I was trying to prove a point with OpenMP compared to MPICH, and I cooked up the following example to demonstrate how easy it was to do some high performance in OpenMP.
The Gauss-Seidel iteration is split into two separate runs, such that in each sweep every operation can be performed in any order, and there should be no dependency between each task. So in theory each processor should never have to wait for another process to perform any kind of synchronization.
The problem I am encountering, is that I, independent of problem size, find there is only a weak speed-up of 2 processors and with more than 2 processors it might even be slower.
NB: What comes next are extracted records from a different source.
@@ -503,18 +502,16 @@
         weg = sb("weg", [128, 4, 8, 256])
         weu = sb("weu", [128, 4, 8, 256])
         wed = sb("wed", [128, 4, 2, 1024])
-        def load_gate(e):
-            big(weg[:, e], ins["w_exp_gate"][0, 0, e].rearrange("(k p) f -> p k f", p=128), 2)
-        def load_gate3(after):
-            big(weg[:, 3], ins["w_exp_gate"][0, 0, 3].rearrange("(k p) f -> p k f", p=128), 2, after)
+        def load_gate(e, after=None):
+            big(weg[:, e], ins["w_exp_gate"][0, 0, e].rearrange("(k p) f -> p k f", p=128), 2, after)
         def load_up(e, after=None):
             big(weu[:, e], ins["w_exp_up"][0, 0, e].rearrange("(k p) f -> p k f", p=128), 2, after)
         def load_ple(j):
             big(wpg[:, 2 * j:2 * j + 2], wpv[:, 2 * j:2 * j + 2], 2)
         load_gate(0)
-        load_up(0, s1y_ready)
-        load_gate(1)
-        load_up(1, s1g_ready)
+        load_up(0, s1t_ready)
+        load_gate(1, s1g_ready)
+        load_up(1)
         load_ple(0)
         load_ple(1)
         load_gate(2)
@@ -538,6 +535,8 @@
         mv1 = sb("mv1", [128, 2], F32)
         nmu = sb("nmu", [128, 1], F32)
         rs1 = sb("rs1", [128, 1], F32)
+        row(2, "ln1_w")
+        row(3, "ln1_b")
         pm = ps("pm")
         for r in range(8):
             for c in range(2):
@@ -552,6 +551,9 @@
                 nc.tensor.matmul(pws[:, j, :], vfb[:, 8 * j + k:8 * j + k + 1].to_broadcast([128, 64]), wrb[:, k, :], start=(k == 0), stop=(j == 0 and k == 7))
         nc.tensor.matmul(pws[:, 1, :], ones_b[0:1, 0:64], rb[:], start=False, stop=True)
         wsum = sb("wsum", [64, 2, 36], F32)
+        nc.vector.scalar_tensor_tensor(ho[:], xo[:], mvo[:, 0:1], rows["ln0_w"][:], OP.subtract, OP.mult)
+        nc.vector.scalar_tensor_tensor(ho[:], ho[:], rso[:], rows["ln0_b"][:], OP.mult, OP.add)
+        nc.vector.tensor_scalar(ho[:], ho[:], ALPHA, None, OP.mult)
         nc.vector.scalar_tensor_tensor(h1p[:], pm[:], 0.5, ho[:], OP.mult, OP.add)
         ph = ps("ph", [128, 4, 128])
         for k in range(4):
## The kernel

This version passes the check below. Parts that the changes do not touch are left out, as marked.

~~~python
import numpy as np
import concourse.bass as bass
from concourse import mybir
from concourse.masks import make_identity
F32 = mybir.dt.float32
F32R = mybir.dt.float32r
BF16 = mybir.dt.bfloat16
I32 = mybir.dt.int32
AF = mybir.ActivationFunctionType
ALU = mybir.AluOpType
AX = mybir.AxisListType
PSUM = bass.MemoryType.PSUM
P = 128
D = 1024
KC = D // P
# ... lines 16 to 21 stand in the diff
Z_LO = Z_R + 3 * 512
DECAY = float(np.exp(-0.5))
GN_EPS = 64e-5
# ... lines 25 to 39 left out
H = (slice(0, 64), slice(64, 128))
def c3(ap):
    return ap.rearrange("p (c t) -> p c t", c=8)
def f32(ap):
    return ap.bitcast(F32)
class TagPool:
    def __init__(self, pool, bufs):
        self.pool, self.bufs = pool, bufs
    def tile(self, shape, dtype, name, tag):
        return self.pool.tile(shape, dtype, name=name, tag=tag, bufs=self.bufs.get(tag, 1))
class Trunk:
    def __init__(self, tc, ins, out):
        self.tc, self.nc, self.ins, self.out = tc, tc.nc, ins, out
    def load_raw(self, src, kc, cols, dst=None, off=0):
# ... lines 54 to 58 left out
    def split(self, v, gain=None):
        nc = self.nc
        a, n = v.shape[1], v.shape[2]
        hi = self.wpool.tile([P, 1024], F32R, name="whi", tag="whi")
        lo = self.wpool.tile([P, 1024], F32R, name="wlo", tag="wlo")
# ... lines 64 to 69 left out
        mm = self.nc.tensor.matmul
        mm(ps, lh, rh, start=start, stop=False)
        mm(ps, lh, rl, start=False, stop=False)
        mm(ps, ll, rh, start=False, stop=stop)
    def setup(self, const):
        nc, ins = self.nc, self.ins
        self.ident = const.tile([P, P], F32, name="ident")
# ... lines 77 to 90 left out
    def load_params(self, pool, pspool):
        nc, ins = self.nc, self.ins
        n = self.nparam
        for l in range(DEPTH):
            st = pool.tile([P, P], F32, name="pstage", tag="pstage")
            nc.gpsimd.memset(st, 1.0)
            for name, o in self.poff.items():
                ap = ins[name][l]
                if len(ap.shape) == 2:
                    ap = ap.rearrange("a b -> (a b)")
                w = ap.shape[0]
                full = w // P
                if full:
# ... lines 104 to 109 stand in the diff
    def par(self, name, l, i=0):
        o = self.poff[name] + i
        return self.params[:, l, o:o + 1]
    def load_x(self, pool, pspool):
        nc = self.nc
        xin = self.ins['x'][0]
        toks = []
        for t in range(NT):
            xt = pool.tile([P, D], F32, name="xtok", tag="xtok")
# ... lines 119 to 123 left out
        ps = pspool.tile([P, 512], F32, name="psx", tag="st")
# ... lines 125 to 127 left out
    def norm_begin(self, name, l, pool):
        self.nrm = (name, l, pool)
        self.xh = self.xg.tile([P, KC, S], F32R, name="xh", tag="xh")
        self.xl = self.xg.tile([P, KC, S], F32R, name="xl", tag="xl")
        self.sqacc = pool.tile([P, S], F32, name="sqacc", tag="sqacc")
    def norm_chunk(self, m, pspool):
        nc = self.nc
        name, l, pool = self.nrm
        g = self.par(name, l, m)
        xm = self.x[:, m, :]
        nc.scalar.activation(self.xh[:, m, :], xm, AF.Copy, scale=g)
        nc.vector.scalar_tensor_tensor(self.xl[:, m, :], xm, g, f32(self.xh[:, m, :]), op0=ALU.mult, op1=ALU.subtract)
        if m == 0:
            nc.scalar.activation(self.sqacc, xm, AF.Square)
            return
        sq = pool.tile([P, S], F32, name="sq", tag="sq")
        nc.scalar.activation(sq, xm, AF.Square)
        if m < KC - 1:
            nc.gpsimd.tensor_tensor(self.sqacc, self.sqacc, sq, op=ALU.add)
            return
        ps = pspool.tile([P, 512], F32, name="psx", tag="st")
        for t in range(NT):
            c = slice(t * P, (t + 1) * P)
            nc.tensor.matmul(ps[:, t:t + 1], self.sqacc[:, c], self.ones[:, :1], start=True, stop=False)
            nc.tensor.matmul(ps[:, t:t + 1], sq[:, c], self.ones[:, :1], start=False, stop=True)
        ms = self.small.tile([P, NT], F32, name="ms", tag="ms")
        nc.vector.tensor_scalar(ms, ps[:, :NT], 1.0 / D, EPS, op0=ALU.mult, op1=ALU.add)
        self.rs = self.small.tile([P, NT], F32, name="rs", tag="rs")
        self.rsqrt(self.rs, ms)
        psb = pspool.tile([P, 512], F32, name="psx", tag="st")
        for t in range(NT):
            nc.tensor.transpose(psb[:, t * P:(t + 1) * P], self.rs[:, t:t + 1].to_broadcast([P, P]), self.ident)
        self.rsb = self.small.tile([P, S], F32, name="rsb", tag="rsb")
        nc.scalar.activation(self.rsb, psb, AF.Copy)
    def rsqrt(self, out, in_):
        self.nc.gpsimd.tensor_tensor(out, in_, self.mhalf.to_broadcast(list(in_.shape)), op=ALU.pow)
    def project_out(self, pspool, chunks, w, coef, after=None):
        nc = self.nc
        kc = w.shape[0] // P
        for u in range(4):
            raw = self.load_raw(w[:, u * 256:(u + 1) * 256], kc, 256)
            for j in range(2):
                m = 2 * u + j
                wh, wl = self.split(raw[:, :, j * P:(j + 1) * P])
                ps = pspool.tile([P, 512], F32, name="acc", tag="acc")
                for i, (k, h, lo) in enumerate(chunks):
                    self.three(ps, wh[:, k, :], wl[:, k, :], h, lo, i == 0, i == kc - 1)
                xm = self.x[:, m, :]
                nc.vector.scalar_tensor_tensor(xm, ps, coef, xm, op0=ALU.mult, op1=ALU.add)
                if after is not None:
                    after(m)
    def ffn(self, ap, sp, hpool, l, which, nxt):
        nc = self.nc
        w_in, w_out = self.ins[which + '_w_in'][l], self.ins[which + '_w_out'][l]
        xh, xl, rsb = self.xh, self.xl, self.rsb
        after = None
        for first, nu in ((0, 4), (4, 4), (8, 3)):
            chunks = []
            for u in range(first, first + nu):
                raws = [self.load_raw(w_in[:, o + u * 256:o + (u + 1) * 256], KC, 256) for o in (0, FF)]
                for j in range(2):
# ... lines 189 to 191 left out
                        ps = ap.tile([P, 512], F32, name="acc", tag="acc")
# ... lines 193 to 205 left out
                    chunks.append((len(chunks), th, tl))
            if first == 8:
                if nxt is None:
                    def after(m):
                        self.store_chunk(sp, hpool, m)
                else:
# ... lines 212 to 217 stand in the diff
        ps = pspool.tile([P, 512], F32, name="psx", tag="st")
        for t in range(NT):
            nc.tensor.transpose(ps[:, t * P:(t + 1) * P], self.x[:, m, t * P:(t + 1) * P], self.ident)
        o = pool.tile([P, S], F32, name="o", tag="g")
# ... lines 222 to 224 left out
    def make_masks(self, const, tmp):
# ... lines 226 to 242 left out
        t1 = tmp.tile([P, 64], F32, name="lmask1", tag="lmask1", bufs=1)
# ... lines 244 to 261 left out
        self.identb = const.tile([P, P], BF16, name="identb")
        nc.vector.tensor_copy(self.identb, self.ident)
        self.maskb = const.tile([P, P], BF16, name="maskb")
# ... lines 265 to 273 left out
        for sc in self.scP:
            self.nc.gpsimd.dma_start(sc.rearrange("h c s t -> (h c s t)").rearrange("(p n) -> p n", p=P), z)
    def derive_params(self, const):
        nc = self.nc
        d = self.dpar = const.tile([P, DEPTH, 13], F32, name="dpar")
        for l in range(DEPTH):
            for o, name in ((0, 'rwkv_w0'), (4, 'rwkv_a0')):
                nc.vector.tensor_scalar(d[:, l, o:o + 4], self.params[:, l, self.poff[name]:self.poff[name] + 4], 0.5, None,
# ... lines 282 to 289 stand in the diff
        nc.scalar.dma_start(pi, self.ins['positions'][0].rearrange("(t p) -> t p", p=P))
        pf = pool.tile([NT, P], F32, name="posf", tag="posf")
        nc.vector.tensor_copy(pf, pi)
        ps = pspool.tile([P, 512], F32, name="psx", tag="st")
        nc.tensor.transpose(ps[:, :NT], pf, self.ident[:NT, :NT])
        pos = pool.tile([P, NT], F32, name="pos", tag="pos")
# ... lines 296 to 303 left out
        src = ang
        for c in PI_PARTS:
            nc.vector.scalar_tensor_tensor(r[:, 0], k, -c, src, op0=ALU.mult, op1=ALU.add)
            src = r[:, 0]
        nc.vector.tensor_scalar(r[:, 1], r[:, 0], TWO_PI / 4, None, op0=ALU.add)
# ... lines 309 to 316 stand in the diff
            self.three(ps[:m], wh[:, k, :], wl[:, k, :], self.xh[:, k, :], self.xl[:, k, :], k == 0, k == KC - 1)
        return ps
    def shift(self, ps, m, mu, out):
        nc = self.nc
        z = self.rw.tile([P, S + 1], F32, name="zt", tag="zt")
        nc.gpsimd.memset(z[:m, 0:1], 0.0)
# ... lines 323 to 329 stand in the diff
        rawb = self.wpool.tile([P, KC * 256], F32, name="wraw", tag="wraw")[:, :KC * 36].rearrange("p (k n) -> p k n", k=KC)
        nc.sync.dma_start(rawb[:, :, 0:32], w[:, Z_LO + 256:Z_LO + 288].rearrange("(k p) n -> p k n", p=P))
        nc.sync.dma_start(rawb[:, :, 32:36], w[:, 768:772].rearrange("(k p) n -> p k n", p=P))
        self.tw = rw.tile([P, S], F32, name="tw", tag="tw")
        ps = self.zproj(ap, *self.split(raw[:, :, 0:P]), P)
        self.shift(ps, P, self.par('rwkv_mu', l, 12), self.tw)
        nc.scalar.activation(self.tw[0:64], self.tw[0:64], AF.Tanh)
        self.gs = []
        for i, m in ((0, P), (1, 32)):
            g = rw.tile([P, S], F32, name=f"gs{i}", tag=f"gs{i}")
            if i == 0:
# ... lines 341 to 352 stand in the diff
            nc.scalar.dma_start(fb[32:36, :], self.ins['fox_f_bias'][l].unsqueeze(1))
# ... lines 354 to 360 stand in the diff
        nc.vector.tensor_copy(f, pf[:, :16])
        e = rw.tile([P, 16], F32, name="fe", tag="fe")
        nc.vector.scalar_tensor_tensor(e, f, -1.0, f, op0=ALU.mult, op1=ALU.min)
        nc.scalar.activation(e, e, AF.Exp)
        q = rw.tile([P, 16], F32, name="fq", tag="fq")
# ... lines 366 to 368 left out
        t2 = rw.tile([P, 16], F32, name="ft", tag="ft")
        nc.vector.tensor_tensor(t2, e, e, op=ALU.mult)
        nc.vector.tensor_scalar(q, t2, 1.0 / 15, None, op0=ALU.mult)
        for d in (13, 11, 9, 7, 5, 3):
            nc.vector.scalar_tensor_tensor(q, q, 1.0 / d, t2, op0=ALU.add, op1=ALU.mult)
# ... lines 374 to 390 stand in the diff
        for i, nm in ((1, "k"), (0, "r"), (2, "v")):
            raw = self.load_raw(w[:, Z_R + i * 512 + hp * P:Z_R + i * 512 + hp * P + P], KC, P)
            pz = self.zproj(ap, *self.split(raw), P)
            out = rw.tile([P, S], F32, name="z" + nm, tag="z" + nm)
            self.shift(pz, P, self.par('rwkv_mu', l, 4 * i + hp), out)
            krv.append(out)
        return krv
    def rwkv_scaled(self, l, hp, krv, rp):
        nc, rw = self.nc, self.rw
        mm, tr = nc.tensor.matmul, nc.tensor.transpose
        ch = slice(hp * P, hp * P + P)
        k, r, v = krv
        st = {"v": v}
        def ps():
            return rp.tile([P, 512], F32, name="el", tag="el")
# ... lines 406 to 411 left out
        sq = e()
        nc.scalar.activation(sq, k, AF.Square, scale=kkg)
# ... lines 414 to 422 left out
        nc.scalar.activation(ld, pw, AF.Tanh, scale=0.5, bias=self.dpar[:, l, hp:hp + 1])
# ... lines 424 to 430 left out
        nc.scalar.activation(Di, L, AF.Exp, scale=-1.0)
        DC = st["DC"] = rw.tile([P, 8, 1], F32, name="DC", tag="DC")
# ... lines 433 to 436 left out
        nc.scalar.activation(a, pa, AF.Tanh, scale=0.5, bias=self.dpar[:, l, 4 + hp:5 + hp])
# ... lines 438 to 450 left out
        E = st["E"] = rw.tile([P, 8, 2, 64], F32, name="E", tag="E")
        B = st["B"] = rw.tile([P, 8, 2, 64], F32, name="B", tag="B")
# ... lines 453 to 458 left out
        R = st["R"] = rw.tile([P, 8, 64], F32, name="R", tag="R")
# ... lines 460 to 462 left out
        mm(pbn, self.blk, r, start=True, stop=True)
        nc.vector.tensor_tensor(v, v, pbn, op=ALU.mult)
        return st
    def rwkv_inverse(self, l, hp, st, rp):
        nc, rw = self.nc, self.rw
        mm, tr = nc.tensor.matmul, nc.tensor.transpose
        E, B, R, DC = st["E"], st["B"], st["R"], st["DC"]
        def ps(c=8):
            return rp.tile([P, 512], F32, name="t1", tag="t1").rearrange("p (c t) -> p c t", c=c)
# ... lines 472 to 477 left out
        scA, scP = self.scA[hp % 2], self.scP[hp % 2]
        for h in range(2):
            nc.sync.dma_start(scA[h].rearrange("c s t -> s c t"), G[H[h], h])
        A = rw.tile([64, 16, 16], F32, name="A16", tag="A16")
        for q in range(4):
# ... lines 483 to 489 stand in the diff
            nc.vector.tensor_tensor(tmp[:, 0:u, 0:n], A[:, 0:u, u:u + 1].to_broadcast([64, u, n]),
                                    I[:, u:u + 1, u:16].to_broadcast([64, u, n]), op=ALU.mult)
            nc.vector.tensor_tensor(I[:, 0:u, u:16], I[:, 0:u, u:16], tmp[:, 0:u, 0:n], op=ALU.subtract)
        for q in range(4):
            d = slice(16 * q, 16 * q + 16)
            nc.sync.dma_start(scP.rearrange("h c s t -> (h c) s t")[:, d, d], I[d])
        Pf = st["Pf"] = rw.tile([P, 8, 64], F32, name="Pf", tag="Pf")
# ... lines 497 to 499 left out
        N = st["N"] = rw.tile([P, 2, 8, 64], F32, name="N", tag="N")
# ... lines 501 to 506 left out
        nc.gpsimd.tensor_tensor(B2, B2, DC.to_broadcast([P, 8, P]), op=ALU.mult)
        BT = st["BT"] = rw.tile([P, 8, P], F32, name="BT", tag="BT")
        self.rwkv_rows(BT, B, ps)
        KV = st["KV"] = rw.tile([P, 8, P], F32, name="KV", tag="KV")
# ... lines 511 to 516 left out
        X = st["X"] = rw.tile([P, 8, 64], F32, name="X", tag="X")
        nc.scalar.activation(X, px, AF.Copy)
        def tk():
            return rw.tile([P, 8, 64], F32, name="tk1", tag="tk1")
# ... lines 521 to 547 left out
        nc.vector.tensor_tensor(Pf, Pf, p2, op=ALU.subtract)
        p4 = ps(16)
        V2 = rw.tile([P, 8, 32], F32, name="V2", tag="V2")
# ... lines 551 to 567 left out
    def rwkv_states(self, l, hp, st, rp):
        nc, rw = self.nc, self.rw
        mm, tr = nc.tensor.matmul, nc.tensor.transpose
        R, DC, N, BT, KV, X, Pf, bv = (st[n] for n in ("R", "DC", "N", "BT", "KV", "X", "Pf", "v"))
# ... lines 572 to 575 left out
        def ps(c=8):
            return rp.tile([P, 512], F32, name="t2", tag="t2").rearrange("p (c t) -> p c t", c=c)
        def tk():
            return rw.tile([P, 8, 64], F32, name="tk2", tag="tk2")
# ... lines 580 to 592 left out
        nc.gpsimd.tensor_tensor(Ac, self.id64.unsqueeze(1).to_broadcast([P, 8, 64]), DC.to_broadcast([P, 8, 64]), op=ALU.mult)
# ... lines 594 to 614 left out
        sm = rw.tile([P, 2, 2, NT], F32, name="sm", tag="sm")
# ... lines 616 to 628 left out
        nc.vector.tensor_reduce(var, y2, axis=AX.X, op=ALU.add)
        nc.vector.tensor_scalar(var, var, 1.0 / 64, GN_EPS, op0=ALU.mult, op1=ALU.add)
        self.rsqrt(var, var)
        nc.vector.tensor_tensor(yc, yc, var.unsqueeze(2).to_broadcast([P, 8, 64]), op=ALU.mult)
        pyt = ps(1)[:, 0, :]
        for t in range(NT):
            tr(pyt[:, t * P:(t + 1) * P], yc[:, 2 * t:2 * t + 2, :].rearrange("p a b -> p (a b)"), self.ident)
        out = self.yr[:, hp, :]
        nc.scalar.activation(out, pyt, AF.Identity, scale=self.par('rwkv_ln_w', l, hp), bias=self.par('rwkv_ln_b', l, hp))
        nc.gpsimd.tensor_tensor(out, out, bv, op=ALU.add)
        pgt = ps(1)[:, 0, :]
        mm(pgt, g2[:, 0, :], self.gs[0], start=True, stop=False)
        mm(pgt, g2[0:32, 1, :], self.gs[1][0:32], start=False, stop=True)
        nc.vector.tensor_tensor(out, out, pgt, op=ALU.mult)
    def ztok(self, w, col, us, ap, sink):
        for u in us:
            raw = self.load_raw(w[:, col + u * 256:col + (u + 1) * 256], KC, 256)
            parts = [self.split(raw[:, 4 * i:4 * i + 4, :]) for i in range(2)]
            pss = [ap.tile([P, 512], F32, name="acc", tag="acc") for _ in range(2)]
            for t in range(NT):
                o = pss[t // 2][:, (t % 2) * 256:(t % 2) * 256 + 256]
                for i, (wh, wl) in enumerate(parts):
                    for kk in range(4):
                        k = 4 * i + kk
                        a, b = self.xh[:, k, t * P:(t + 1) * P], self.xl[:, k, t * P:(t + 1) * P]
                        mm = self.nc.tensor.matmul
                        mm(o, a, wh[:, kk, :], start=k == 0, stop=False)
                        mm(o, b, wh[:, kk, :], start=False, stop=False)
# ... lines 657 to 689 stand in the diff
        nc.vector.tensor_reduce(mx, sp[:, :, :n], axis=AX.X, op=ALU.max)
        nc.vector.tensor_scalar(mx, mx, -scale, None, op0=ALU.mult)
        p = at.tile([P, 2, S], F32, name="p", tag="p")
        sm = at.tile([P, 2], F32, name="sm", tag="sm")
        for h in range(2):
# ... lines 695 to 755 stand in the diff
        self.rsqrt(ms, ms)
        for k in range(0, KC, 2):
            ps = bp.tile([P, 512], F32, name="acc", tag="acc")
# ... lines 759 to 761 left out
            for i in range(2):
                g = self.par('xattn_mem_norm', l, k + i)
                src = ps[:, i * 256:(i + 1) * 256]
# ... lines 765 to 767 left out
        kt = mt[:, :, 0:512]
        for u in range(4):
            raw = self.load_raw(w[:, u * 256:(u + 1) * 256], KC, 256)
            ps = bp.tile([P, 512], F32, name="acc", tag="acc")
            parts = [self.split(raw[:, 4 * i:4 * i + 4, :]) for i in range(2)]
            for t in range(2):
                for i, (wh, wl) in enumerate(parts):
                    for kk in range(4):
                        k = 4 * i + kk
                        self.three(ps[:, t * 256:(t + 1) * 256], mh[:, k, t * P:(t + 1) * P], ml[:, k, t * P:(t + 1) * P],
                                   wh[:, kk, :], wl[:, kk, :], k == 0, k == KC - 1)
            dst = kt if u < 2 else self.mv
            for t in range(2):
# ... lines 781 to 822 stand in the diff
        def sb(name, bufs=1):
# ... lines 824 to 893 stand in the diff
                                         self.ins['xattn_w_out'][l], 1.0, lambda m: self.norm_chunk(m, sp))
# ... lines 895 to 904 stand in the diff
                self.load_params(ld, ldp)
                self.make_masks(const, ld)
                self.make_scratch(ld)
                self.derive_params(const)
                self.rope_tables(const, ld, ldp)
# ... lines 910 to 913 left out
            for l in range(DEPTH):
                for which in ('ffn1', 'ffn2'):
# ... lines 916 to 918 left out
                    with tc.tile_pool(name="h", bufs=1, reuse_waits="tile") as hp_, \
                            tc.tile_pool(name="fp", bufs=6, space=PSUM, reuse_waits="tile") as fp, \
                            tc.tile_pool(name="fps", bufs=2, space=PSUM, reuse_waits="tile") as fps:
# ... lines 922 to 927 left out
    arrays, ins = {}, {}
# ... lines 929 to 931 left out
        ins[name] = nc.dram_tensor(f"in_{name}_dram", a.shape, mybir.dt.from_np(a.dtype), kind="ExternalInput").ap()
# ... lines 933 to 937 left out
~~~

Many other linear paralleled routine I can obtain very good scaling, but this one is tricky.
My fear is that I am unable to "explain" to the compiler that operation that I perform on the array, is thread-safe, such that it is unable to be really effective.
See the example below.
Anyone has any clue on how to make this more effective with OpenMP?
void redBlackSmooth(std::vector<double> const & b,
std::vector<double> & x,
double h)
{
// Setup relevant constants.
double const invh2 = 1.0/(h*h);
double const h2 = (h*h);
int const N = static_cast<int>(x.size());
double sigma = 0;
// Setup some boundary conditions.
x[0] = 0.0;
x[N-1] = 0.0;
// Red sweep.
#pragma omp parallel for shared(b, x) private(sigma)
for (int i = 1; i < N-1; i+=2)
{
sigma = -invh2*(x[i-1] + x[i+1]);
x[i] = (h2/2.0)*(b[i] - sigma);
}
// Black sweep.
#pragma omp parallel for shared(b, x) private(sigma)
for (int i = 2; i < N-1; i+=2)
{
sigma = -invh2*(x[i-1] + x[i+1]);
x[i] = (h2/2.0)*(b[i] - sigma);
}
}
Addition: I have now also tried with a raw pointer implementation and it has the same behavior as using STL container, so it can be ruled out that it is some pseudo-critical behavior comming from STL.